You can only use one of mean/nice keywords and one of butthead/normal keywords.
--
nate
On Thu, 31 Jul 2008 15:08:16 -0700 (PDT) nate centos@linuxpowered.net wrote:
While it can be done with grep I like the slay command, I don't think it's available in RHEL
pkill
On Thu, 31 Jul 2008, nate wrote:
Craig White wrote:
Yeah, I have some users who despite my occasional begging to get them to shut down or at least log off, simply don't.
While it can be done with grep I like the slay command, I don't think it's available in RHEL
NAME slay - kill all processes belonging to a user
CentOS includes pkill (in the procps rpm), which performs the same function:
pkill -U username
or, more severely,
pkill -KILL -U username
That's what I use to get rid of open filehandles, esp. on NFS mounts, before shutting down shared servers.
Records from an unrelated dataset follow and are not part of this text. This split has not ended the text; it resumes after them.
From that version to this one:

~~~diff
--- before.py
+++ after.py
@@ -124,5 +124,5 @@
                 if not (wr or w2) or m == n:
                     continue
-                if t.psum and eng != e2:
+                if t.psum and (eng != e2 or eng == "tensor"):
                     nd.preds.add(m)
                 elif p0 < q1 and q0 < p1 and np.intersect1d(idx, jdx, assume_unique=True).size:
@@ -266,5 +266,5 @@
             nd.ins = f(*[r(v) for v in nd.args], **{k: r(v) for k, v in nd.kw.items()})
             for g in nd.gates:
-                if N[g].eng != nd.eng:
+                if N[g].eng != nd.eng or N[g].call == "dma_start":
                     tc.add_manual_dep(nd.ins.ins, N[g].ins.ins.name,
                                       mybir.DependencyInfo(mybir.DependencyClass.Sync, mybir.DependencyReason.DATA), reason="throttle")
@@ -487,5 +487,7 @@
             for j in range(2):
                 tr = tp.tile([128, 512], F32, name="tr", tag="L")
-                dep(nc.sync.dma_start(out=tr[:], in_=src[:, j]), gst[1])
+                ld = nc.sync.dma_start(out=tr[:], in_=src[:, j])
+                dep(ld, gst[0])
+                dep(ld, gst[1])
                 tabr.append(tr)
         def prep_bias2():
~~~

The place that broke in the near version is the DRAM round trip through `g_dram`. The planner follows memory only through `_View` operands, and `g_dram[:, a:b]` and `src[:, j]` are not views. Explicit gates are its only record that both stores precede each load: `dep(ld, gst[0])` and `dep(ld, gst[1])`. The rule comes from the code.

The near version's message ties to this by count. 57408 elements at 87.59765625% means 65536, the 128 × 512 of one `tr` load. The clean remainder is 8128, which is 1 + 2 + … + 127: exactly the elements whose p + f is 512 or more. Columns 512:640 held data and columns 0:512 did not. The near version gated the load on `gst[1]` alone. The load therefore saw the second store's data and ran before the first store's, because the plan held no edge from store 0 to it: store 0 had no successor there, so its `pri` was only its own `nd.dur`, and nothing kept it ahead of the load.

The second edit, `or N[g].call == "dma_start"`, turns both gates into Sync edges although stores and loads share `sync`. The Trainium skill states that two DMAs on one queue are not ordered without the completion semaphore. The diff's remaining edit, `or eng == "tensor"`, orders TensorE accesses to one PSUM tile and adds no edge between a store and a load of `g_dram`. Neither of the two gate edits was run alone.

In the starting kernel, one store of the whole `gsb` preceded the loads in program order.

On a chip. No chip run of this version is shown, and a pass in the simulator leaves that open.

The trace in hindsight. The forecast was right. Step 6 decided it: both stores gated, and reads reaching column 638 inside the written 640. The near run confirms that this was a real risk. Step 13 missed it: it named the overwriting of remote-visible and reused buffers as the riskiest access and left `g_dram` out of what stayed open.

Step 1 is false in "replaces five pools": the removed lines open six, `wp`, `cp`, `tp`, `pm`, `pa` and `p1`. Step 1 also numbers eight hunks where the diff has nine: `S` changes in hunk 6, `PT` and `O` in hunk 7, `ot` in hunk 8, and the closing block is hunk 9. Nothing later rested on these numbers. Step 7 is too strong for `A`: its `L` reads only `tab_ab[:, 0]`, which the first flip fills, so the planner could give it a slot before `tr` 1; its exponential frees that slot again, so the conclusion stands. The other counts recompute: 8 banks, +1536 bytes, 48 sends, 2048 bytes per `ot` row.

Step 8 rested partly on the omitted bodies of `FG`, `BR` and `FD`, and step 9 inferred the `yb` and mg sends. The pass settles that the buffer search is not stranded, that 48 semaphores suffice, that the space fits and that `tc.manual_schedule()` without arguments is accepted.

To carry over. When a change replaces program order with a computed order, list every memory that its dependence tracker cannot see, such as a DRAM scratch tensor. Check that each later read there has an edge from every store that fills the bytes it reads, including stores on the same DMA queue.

On Thu, Jul 31, 2008 at 2:59 PM, Craig White craigwhite@azapple.com wrote:
nothing like a system death and cold reboot to make certain that all users are logged out I guess ;-)
Yeah, I have some users who despite my occasional begging to get them to shut down or at least log off, simply don't.
init 1 does that without bringing the system all the way down....
mhr
On Wed, 2008-07-30 at 19:55 -0700, Craig White wrote:
<snip>
P.S. And running sar. Use a short sample interval is you suspect a rapidly inflating hog. If the hog is only slowly "bloating", a slow sample rate will do.
If it's a "memory leak", I can't recall (been years... no, decades since I dinked with this stuff) if sar will help or not. Some sampling of memory pool information may be needed in that case. But sar might provide some clues in that case.